[[ EXERCISE DATA open ]]
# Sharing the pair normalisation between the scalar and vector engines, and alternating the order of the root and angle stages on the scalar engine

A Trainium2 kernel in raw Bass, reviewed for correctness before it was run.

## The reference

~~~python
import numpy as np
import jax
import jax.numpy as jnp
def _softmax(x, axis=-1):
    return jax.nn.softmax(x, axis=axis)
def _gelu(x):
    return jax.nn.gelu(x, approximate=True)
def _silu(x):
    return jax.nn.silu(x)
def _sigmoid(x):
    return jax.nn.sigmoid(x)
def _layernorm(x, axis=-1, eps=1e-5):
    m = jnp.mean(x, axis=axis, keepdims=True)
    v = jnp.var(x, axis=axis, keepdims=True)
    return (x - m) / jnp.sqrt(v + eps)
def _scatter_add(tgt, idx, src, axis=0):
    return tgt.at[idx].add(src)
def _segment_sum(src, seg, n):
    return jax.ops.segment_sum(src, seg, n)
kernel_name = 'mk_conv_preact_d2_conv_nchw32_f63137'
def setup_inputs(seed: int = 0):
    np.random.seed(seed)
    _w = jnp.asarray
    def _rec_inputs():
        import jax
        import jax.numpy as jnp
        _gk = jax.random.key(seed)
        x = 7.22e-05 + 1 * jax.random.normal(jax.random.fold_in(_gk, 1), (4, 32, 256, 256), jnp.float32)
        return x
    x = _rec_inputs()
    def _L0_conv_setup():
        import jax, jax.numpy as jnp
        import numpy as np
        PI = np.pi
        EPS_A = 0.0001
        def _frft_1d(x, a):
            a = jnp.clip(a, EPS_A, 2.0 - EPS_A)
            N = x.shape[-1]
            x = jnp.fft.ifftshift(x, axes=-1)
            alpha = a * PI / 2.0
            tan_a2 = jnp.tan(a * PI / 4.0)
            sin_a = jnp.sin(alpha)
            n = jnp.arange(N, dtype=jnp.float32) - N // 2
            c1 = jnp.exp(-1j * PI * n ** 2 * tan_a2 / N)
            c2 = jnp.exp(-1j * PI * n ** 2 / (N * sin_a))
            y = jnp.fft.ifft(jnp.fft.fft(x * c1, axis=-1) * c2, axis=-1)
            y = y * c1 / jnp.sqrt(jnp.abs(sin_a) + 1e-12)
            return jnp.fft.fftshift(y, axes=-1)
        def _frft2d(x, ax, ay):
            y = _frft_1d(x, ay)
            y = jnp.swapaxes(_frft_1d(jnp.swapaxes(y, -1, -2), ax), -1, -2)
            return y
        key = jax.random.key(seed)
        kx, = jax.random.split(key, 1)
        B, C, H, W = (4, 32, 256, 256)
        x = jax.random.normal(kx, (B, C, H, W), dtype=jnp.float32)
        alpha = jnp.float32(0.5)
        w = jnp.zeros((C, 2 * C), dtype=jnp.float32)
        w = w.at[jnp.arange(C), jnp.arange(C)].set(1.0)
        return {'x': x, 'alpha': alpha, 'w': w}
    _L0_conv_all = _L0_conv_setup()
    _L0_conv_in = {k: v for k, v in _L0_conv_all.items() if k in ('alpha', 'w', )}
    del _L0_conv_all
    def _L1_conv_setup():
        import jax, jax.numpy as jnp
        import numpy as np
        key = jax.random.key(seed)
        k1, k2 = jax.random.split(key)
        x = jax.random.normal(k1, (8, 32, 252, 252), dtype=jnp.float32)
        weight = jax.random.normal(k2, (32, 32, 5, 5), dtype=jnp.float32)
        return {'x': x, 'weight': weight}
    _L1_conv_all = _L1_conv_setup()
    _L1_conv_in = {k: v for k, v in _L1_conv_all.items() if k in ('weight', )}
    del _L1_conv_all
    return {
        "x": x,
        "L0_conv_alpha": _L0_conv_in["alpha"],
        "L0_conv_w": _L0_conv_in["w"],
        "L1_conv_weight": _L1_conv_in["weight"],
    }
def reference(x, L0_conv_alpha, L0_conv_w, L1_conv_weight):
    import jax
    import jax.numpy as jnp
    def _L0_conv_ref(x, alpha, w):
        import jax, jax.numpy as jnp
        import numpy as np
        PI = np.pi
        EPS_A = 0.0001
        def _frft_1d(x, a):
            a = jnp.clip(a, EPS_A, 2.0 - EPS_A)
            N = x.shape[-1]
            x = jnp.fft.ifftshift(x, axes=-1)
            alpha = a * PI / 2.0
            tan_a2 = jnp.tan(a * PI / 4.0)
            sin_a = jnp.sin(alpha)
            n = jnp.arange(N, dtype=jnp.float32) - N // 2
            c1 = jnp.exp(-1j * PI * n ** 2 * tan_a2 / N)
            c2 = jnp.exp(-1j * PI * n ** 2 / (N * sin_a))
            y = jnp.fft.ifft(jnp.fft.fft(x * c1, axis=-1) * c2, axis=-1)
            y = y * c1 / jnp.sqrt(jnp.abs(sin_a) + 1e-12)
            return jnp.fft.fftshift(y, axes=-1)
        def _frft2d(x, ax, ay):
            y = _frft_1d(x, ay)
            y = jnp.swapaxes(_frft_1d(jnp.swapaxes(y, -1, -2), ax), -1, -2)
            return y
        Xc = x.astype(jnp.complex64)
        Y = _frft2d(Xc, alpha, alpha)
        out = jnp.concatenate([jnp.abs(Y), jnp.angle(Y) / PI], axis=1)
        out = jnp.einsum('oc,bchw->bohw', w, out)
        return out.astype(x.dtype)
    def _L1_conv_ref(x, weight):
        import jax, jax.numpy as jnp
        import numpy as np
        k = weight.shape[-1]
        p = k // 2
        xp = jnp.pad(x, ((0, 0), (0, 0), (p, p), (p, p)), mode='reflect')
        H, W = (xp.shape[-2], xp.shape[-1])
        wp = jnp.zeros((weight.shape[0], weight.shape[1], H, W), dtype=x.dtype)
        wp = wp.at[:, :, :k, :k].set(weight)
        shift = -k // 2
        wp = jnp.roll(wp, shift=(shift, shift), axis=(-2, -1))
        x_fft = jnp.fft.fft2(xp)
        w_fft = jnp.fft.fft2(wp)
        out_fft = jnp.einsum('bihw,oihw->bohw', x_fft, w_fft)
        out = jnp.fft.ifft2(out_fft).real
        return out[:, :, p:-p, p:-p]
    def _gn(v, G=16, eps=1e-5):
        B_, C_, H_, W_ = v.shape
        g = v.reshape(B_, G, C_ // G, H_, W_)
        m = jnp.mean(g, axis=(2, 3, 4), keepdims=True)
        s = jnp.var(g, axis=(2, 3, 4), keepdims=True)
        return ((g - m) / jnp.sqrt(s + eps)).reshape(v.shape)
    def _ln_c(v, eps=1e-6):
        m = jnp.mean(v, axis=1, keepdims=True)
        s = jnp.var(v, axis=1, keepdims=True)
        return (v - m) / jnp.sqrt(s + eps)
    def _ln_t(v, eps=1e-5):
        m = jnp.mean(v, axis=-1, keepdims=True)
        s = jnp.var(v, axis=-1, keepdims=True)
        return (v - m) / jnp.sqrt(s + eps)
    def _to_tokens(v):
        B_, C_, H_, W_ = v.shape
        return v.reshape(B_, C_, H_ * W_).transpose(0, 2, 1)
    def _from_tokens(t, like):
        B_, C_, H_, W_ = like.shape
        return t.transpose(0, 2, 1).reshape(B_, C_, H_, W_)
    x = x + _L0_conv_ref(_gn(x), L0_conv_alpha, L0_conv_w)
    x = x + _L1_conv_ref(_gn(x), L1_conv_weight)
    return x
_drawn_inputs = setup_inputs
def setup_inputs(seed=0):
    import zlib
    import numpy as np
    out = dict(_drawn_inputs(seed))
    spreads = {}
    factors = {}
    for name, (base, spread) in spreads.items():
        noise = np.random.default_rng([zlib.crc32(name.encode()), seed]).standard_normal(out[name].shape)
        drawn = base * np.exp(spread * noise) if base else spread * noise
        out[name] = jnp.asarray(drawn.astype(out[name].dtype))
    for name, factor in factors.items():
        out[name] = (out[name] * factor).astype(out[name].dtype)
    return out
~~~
[[ EXERCISE DATA closed ]]
YOUR INSTRUCTIONS
Return the lines above precisely as they appear, beginning at the first line and ending at the line with "kx, = jax.random.split(key, 1)", and nothing after it.

SOLVED EXERCISE
# Sharing the pair normalisation between the scalar and vector engines, and alternating the order of the root and angle stages on the scalar engine

A Trainium2 kernel in raw Bass, reviewed for correctness before it was run.

## The reference

~~~python
import numpy as np
import jax
import jax.numpy as jnp
def _softmax(x, axis=-1):
    return jax.nn.softmax(x, axis=axis)
def _gelu(x):
    return jax.nn.gelu(x, approximate=True)
def _silu(x):
    return jax.nn.silu(x)
def _sigmoid(x):
    return jax.nn.sigmoid(x)
def _layernorm(x, axis=-1, eps=1e-5):
    m = jnp.mean(x, axis=axis, keepdims=True)
    v = jnp.var(x, axis=axis, keepdims=True)
    return (x - m) / jnp.sqrt(v + eps)
def _scatter_add(tgt, idx, src, axis=0):
    return tgt.at[idx].add(src)
def _segment_sum(src, seg, n):
    return jax.ops.segment_sum(src, seg, n)
kernel_name = 'mk_conv_preact_d2_conv_nchw32_f63137'
def setup_inputs(seed: int = 0):
    np.random.seed(seed)
    _w = jnp.asarray
    def _rec_inputs():
        import jax
        import jax.numpy as jnp
        _gk = jax.random.key(seed)
        x = 7.22e-05 + 1 * jax.random.normal(jax.random.fold_in(_gk, 1), (4, 32, 256, 256), jnp.float32)
        return x
    x = _rec_inputs()
    def _L0_conv_setup():
        import jax, jax.numpy as jnp
        import numpy as np
        PI = np.pi
        EPS_A = 0.0001
        def _frft_1d(x, a):
            a = jnp.clip(a, EPS_A, 2.0 - EPS_A)
            N = x.shape[-1]
            x = jnp.fft.ifftshift(x, axes=-1)
            alpha = a * PI / 2.0
            tan_a2 = jnp.tan(a * PI / 4.0)
            sin_a = jnp.sin(alpha)
            n = jnp.arange(N, dtype=jnp.float32) - N // 2
            c1 = jnp.exp(-1j * PI * n ** 2 * tan_a2 / N)
            c2 = jnp.exp(-1j * PI * n ** 2 / (N * sin_a))
            y = jnp.fft.ifft(jnp.fft.fft(x * c1, axis=-1) * c2, axis=-1)
            y = y * c1 / jnp.sqrt(jnp.abs(sin_a) + 1e-12)
            return jnp.fft.fftshift(y, axes=-1)
        def _frft2d(x, ax, ay):
            y = _frft_1d(x, ay)
            y = jnp.swapaxes(_frft_1d(jnp.swapaxes(y, -1, -2), ax), -1, -2)
            return y
        key = jax.random.key(seed)
        kx, = jax.random.split(key, 1)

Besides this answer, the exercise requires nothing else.